Bath Review


Mick Taylor, Bath Pavillion

Bath International Guitar Festival

 Of all the great blues guitarists who appeared in the UK in the 1960's, none were ever more self-effacing than Mick Taylor.

After a career that has included stints with John Mayall, the Rolling Stones and Bob Dylan, he is still something less than a household name. 

But as the full house at the Pavillion demonstrated last night, there is still a good number of people who appreciate his talents. With a finely drilled band featuring Max Middleton on piano, Michael Bailey on bass and Godfrey McLane on drums, Mick played a set that mixed some impressive original material with a few well-chosen covers.

Losing My Faith was an excellent gospel-tinged original, the kind that Eric Clapton excels at when he's got his eyes on the ball.

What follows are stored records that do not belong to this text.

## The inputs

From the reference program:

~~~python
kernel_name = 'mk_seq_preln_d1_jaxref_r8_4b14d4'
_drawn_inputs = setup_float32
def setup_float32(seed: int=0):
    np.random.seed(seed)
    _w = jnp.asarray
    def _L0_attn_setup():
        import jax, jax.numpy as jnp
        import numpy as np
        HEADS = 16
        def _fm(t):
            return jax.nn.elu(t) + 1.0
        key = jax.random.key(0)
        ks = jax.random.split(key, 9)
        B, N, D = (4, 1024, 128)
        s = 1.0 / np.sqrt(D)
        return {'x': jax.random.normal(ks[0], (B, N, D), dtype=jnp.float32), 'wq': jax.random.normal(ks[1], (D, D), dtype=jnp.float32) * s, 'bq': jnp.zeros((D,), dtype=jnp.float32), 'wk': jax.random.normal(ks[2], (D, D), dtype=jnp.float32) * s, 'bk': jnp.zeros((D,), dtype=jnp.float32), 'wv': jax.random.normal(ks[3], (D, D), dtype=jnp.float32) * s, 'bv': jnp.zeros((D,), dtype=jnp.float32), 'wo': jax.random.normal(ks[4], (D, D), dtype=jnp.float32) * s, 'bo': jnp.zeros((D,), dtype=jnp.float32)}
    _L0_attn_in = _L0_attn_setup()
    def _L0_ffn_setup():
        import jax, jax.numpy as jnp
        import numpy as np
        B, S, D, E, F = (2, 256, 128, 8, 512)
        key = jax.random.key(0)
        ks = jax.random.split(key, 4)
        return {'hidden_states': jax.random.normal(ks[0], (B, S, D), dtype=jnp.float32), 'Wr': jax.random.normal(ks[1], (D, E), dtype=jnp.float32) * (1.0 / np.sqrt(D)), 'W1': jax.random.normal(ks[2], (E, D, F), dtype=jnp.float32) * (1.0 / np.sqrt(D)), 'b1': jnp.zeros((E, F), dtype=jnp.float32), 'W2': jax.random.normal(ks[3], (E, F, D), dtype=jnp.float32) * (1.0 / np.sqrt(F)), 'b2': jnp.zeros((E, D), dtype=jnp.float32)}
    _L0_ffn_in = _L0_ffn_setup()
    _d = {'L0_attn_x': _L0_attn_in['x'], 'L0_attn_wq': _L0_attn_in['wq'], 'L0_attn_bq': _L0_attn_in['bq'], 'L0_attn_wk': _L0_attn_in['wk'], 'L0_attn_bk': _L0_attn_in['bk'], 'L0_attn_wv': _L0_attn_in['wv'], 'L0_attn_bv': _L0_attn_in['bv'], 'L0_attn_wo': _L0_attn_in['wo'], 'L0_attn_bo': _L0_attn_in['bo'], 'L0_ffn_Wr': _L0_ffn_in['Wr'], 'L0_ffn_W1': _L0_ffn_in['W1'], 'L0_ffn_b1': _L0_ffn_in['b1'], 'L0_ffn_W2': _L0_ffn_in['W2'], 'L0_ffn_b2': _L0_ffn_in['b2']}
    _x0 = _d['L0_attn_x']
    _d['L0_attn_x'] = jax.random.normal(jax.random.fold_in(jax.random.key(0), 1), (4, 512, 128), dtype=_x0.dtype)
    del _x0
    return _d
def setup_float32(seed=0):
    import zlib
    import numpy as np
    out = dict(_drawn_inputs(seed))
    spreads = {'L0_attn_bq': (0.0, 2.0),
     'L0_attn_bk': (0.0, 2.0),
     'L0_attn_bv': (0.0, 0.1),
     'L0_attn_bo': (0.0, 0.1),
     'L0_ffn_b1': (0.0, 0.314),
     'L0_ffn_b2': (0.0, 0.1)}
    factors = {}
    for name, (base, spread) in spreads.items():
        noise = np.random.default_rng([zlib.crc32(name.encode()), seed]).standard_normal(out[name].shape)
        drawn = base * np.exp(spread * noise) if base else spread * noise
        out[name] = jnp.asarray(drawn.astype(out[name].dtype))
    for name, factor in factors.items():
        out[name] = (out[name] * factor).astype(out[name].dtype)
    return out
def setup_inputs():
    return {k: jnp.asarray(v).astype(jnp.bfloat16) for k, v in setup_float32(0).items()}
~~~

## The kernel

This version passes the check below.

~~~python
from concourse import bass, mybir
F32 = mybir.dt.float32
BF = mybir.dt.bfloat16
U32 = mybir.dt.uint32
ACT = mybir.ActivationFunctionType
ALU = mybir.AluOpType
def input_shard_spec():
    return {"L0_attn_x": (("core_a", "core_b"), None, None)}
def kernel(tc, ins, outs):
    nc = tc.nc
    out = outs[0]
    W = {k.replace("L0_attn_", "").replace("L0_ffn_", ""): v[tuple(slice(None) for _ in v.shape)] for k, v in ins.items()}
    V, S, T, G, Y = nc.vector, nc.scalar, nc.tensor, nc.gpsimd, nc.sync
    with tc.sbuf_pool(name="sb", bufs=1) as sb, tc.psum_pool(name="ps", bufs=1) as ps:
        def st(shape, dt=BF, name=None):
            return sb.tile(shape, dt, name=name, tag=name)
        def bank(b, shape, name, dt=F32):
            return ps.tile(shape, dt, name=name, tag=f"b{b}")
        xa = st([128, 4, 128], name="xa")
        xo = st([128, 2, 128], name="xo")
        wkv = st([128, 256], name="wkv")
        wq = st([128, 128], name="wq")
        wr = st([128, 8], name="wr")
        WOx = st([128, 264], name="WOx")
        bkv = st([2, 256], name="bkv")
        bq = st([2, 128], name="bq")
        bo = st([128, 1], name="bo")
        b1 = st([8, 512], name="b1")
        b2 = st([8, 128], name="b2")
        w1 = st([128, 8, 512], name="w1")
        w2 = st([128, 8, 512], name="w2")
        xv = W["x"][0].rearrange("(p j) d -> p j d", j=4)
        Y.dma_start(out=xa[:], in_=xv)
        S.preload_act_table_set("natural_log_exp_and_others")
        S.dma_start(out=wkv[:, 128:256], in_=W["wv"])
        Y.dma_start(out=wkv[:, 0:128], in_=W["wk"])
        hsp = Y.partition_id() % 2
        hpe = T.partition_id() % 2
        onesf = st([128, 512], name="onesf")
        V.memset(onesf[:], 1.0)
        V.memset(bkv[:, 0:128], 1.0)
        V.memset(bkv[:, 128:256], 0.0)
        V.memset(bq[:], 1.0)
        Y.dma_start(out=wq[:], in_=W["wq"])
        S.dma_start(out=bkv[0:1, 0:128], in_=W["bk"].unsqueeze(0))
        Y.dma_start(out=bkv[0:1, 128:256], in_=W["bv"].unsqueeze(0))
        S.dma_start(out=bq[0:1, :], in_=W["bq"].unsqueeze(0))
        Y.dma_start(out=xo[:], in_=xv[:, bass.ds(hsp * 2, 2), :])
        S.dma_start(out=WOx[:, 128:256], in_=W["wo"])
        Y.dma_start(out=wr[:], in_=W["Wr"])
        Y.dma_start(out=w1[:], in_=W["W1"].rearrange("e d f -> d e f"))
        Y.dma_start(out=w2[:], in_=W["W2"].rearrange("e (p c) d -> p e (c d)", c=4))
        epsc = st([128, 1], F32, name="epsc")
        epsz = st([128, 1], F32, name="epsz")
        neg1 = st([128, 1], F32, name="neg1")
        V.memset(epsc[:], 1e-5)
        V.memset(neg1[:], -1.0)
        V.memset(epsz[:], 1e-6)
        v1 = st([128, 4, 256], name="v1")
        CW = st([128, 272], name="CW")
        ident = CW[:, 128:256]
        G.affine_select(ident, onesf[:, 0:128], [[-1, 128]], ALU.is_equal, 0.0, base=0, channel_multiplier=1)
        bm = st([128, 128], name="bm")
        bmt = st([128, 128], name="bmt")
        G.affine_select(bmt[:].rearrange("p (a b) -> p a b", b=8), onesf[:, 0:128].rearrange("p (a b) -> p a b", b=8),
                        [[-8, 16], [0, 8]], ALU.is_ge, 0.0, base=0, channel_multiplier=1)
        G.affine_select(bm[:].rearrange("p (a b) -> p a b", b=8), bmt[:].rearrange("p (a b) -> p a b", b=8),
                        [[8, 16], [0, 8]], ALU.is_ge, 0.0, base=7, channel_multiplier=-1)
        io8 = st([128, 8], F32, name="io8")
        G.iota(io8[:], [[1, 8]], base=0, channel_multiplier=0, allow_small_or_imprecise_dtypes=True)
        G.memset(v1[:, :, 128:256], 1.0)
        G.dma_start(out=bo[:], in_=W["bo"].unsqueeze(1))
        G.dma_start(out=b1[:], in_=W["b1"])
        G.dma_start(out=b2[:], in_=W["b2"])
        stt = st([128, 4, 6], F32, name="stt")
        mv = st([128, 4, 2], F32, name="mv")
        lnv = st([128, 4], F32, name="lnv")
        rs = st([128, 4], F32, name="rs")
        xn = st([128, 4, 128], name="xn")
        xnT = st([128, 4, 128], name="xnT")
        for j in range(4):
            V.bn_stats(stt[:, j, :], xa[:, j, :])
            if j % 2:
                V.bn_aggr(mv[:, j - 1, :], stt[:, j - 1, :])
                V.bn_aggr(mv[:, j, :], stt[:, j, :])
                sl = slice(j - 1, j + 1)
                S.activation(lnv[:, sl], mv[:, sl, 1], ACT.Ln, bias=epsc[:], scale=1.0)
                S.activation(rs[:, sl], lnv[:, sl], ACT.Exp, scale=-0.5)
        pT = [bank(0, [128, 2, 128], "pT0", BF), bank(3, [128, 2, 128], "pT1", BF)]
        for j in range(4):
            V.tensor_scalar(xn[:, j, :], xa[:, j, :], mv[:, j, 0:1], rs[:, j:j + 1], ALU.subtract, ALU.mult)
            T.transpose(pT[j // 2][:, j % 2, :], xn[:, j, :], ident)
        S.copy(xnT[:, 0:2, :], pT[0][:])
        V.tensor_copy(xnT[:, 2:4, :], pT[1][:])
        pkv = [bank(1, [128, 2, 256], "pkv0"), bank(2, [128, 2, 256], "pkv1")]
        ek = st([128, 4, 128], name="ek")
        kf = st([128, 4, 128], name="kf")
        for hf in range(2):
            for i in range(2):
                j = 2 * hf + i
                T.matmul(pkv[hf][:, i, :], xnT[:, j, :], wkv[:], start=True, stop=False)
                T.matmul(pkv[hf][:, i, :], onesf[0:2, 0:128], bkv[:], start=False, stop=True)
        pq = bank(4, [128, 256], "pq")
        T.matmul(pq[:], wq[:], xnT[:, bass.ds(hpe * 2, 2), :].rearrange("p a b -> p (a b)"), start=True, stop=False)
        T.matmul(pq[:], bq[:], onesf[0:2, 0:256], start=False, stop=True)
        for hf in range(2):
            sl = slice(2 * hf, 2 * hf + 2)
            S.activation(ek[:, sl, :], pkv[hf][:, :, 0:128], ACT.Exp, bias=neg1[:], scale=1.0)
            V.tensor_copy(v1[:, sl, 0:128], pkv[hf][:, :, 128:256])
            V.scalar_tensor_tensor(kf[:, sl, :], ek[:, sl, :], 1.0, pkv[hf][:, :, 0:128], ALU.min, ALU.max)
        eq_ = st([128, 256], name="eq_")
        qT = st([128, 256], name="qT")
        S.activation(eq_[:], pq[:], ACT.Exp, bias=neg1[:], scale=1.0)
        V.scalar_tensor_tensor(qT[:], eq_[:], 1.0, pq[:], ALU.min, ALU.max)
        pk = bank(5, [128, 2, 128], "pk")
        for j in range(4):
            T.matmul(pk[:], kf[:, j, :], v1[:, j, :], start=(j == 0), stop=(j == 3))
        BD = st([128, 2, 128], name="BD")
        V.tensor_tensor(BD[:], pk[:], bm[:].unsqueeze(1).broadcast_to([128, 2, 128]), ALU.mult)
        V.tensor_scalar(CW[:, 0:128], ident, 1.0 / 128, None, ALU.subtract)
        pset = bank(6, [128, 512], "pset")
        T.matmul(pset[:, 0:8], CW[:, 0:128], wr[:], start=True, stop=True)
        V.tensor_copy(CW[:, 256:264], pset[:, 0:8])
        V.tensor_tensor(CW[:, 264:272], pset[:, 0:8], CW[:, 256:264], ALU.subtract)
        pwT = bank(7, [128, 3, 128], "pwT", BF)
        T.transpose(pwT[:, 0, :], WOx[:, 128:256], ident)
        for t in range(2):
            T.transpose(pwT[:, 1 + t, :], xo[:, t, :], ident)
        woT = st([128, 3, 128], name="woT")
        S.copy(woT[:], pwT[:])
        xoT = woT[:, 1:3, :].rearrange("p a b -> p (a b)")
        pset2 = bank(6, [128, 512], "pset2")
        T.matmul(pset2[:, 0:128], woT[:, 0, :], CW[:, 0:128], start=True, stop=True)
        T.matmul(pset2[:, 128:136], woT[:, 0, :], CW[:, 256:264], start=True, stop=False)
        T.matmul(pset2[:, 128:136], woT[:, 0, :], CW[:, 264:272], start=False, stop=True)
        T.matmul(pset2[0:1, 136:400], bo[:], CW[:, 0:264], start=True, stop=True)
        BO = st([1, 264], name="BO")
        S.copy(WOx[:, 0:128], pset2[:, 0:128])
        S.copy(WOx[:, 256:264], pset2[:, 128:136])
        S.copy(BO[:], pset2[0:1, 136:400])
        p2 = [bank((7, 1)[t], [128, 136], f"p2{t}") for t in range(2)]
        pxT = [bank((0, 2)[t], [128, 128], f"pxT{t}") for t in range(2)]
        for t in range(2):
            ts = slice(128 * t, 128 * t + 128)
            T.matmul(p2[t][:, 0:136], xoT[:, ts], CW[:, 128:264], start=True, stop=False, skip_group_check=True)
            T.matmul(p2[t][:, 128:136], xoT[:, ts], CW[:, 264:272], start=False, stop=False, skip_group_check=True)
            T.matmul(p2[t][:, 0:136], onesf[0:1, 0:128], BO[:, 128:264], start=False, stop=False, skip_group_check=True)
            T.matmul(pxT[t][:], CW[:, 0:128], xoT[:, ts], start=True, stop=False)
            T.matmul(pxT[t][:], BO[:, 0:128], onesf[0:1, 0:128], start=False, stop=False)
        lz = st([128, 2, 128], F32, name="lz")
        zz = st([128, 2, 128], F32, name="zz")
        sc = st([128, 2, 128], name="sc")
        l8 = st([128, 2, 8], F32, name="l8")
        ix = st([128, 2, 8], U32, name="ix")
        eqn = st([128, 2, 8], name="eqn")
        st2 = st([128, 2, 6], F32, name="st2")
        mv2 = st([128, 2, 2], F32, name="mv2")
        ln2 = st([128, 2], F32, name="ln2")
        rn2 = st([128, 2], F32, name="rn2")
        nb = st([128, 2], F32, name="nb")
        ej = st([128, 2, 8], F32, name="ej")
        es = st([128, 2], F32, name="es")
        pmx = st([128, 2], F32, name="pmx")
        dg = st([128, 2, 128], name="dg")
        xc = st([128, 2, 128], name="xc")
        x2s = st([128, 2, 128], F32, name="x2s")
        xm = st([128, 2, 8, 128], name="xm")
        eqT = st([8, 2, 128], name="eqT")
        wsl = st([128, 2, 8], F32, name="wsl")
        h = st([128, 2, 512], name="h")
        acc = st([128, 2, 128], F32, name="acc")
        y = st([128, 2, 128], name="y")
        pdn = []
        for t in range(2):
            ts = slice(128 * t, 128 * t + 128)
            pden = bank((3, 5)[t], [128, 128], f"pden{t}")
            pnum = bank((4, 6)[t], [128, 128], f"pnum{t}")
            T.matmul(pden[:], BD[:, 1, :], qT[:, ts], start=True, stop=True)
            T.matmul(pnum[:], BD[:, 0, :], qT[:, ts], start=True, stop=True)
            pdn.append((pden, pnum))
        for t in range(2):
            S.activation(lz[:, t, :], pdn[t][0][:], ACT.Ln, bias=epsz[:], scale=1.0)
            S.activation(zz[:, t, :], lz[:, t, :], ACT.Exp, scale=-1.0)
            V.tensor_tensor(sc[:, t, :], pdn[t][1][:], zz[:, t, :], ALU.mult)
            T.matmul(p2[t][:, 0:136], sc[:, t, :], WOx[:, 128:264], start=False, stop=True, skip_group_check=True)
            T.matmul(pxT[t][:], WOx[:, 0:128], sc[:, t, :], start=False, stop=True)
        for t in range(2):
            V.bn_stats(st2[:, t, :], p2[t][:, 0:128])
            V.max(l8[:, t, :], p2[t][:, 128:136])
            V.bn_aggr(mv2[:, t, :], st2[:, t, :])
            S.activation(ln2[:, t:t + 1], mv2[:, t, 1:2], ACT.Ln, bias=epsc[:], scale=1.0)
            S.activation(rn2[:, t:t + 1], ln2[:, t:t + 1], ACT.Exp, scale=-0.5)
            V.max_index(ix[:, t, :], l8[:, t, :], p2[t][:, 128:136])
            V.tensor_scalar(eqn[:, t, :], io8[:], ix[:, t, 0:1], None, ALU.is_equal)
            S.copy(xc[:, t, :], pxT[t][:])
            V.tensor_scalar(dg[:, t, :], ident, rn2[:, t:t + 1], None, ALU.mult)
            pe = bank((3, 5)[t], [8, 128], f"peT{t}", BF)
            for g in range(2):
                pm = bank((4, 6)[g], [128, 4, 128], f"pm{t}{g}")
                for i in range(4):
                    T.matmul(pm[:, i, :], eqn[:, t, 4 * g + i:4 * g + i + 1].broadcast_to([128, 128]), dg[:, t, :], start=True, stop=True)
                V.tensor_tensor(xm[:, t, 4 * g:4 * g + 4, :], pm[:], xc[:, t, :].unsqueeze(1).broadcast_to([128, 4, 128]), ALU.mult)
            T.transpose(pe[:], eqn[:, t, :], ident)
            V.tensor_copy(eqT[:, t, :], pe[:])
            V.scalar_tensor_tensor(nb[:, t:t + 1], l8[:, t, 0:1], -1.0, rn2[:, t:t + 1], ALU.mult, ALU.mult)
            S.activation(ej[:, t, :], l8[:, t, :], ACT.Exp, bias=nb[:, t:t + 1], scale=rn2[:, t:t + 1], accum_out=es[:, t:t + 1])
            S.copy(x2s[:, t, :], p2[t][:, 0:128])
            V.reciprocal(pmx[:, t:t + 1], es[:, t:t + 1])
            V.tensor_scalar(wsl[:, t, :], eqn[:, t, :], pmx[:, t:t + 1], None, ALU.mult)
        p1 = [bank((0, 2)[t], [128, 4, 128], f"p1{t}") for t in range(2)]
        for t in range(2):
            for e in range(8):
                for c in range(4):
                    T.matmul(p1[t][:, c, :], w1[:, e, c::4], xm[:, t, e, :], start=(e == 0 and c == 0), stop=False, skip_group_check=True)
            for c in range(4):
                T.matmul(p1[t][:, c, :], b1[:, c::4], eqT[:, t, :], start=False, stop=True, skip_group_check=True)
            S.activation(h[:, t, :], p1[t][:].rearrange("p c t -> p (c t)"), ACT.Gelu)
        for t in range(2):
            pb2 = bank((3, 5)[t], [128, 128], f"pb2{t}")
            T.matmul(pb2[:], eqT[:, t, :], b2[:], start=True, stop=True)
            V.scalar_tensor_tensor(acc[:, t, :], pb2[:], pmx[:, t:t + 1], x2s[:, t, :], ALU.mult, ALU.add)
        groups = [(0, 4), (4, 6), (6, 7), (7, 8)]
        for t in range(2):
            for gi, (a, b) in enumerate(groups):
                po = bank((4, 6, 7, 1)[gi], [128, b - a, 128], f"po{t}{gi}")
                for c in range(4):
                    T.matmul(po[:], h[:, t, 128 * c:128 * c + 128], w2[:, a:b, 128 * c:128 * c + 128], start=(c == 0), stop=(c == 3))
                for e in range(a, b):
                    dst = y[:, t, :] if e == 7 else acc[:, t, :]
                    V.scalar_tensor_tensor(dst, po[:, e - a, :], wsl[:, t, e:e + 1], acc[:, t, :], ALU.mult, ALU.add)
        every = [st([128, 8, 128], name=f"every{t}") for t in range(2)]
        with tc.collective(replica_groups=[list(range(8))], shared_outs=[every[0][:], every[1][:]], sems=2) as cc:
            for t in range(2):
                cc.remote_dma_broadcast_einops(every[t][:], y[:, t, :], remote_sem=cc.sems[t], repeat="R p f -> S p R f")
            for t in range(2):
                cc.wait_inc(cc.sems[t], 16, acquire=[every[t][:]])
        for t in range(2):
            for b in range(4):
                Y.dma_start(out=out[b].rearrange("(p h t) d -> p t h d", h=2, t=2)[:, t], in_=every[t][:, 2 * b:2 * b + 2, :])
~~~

Even better was his arrangement of You Gotta Move, the Mississippi John Hurt blues classic that the Stones covered memorably on Sticky Fingers.

Mick's arrangement started with a strong Indian flavour Delta Blues from the Ganges rather than the Mississippi before progressing through down home country blues and uptown city style, and  finished with a solid dose of Hendrix.

 The evening ended with a tremendous cover of Dylan's Blind Willie McTell and an equally impressive No Expectations, from the Stones Beggar's Banquet, followed by an extended jam on Can't You Hear Me Knocking, another diamond from Sticky Fingers.

 The evening began with an excellent set by Kevin Brown, Bath's own master of the slide guitar, who played highlights from Mohave Dust, his most recent album, as well as a few appetisers from his forthcoming release, Tin Church.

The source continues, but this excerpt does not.